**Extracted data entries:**
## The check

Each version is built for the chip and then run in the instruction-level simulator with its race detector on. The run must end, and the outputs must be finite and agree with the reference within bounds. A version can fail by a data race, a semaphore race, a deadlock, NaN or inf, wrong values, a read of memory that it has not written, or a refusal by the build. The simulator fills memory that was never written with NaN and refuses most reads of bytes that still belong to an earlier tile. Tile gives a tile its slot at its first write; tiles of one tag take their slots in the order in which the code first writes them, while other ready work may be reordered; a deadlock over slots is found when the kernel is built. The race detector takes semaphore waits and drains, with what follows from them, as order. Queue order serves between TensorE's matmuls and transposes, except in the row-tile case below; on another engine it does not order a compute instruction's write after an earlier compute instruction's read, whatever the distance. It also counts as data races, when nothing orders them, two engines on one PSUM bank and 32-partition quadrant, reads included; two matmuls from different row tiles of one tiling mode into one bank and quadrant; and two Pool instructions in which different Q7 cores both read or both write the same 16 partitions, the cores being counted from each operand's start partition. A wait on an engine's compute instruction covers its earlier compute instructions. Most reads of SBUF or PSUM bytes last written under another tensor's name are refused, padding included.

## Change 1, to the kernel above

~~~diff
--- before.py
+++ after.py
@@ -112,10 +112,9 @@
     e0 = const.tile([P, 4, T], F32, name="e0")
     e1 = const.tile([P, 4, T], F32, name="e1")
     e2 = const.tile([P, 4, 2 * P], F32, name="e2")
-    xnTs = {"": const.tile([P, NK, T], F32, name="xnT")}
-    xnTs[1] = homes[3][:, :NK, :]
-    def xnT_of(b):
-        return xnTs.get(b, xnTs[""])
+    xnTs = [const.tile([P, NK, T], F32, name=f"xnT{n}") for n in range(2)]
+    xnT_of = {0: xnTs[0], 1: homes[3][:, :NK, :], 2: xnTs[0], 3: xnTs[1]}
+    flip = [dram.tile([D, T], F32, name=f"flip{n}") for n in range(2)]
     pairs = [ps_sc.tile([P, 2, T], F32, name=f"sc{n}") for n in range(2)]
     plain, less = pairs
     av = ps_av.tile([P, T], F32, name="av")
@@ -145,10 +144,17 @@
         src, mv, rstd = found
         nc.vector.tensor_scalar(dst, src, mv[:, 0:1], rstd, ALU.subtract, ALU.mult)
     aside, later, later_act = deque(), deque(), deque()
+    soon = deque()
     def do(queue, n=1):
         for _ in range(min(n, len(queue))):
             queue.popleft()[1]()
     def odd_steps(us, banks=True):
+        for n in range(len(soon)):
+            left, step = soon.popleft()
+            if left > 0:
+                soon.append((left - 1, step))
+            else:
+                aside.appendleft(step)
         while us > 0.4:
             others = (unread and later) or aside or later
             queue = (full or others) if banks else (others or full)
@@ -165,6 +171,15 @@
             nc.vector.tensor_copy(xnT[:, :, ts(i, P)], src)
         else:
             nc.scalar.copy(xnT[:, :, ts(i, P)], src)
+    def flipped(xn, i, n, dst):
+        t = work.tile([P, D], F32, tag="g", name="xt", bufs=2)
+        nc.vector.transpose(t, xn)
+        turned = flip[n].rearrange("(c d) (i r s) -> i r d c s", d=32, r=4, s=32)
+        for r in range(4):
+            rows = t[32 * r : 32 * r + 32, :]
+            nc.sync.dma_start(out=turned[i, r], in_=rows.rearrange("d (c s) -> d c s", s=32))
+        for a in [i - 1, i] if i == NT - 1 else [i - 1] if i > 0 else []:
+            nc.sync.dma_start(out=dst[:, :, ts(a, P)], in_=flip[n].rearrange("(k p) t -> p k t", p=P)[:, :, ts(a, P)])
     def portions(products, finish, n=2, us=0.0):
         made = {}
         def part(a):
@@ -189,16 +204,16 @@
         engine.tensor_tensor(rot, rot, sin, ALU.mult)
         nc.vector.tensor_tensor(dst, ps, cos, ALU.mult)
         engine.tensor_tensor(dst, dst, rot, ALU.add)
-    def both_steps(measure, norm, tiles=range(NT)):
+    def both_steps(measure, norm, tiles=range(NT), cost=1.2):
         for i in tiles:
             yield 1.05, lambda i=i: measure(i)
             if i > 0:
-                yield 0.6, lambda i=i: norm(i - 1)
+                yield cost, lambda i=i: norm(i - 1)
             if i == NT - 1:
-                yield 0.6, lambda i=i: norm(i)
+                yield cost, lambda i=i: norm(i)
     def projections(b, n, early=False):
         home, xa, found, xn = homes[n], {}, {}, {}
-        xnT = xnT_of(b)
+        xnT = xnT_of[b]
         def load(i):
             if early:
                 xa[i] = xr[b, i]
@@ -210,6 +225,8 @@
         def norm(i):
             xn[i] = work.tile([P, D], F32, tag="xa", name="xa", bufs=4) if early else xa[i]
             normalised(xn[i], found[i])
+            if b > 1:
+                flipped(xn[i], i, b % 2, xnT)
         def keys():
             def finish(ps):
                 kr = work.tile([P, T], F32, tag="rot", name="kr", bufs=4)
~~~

**How to complete this task:**
Go through the records above and copy each one exactly.

**Task result:**
## The check

Each version is built for the chip and then run in the instruction-level simulator with its race detector on. The run must end, and the outputs must be finite and agree with the reference within bounds. A version can fail by a data race, a semaphore race, a deadlock, NaN or inf, wrong values, a read of memory that it has not written, or a refusal by the build. The simulator fills memory that was never written with NaN and refuses most reads of bytes that still belong to an earlier tile. Tile gives a tile its slot at its first write; tiles of one tag take their slots in the order in which the code first writes them, while other ready work may be reordered; a deadlock over slots is found when the kernel is built. The race detector takes semaphore waits and drains, with what follows from them, as order. Queue order serves between TensorE's matmuls and transposes, except in the row-tile case below; on another engine it does not order a compute instruction's write after an earlier compute instruction's read, whatever the distance. It also counts as data races, when nothing orders them, two engines on one PSUM bank and 32-partition quadrant, reads included; two matmuls from different row tiles of one tiling mode into one bank and quadrant; and two Pool instructions in which different Q7 cores both read or both write the same 16 partitions, the cores being counted from each operand's start partition. A wait on an engine's compute instruction covers its earlier compute instructions. Most reads of SBUF or PSUM bytes last written under another tensor's name are refused, padding included.

## Change 1, to the kernel above

~~~diff
--- before.py
+++ after.py
@@ -112,10 +112,9 @@
     e0 = const.tile([P, 4, T], F32, name="e0")
     e1 = const.tile([P, 4, T], F32, name="e1")
     e2 = const.tile([P, 4, 2 * P], F32, name="e2")
-    xnTs = {"": const.tile([P, NK, T], F32, name="xnT")}
-    xnTs[1] = homes[3][:, :NK, :]
-    def xnT_of(b):
-        return xnTs.get(b, xnTs[""])
+    xnTs = [const.tile([P, NK, T], F32, name=f"xnT{n}") for n in range(2)]
+    xnT_of = {0: xnTs[0], 1: homes[3][:, :NK, :], 2: xnTs[0], 3: xnTs[1]}
+    flip = [dram.tile([D, T], F32, name=f"flip{n}") for n in range(2)]
     pairs = [ps_sc.tile([P, 2, T], F32, name=f"sc{n}") for n in range(2)]
     plain, less = pairs
     av = ps_av.tile([P, T], F32, name="av")
@@ -145,10 +144,17 @@
         src, mv, rstd = found
         nc.vector.tensor_scalar(dst, src, mv[:, 0:1], rstd, ALU.subtract, ALU.mult)
     aside, later, later_act = deque(), deque(), deque()
+    soon = deque()
     def do(queue, n=1):
         for _ in range(min(n, len(queue))):
             queue.popleft()[1]()
     def odd_steps(us, banks=True):
+        for n in range(len(soon)):
+            left, step = soon.popleft()
+            if left > 0:
+                soon.append((left - 1, step))
+            else:
+                aside.appendleft(step)
         while us > 0.4:
             others = (unread and later) or aside or later
             queue = (full or others) if banks else (others or full)
@@ -165,6 +171,15 @@
             nc.vector.tensor_copy(xnT[:, :, ts(i, P)], src)
         else:
             nc.scalar.copy(xnT[:, :, ts(i, P)], src)
+    def flipped(xn, i, n, dst):
+        t = work.tile([P, D], F32, tag="g", name="xt", bufs=2)
+        nc.vector.transpose(t, xn)
+        turned = flip[n].rearrange("(c d) (i r s) -> i r d c s", d=32, r=4, s=32)
+        for r in range(4):
+            rows = t[32 * r : 32 * r + 32, :]
+            nc.sync.dma_start(out=turned[i, r], in_=rows.rearrange("d (c s) -> d c s", s=32))
+        for a in [i - 1, i] if i == NT - 1 else [i - 1] if i > 0 else []:
+            nc.sync.dma_start(out=dst[:, :, ts(a, P)], in_=flip[n].rearrange("(k p) t -> p k t", p=P)[:, :, ts(a, P)])
     def portions(products, finish, n=2, us=0.0):
         made = {}
         def part(a):
@@ -189,16 +204,16 @@
         engine.tensor_tensor(rot, rot, sin, ALU.mult)
         nc.vector.tensor_tensor(dst, ps, cos, ALU.mult)
         engine.tensor_tensor(dst, dst, rot, ALU.add)
-    def both_steps(measure, norm, tiles=range(NT)):
+    def both_steps(measure, norm, tiles=range(NT), cost=1.2):
         for i in tiles:
             yield 1.05, lambda i=i: measure(i)
             if i > 0:
-                yield 0.6, lambda i=i: norm(i - 1)
+                yield cost, lambda i=i: norm(i - 1)
             if i == NT - 1:
-                yield 0.6, lambda i=i: norm(i)
+                yield cost, lambda i=i: norm(i)
     def projections(b, n, early=False):
         home, xa, found, xn = homes[n], {}, {}, {}
-        xnT = xnT_of(b)
+        xnT = xnT_of[b]
         def load(i):
             if early:
                 xa[i] = xr[b, i]
@@ -210,6 +225,8 @@
         def norm(i):
             xn[i] = work.tile([P, D], F32, tag="xa", name="xa", bufs=4) if early else xa[i]
             normalised(xn[i], found[i])
+            if b > 1:
+                flipped(xn[i], i, b % 2, xnT)
         def keys():
             def finish(ps):
                 kr = work.tile([P, T], F32, tag="rot", name="kr", bufs=4)
~~~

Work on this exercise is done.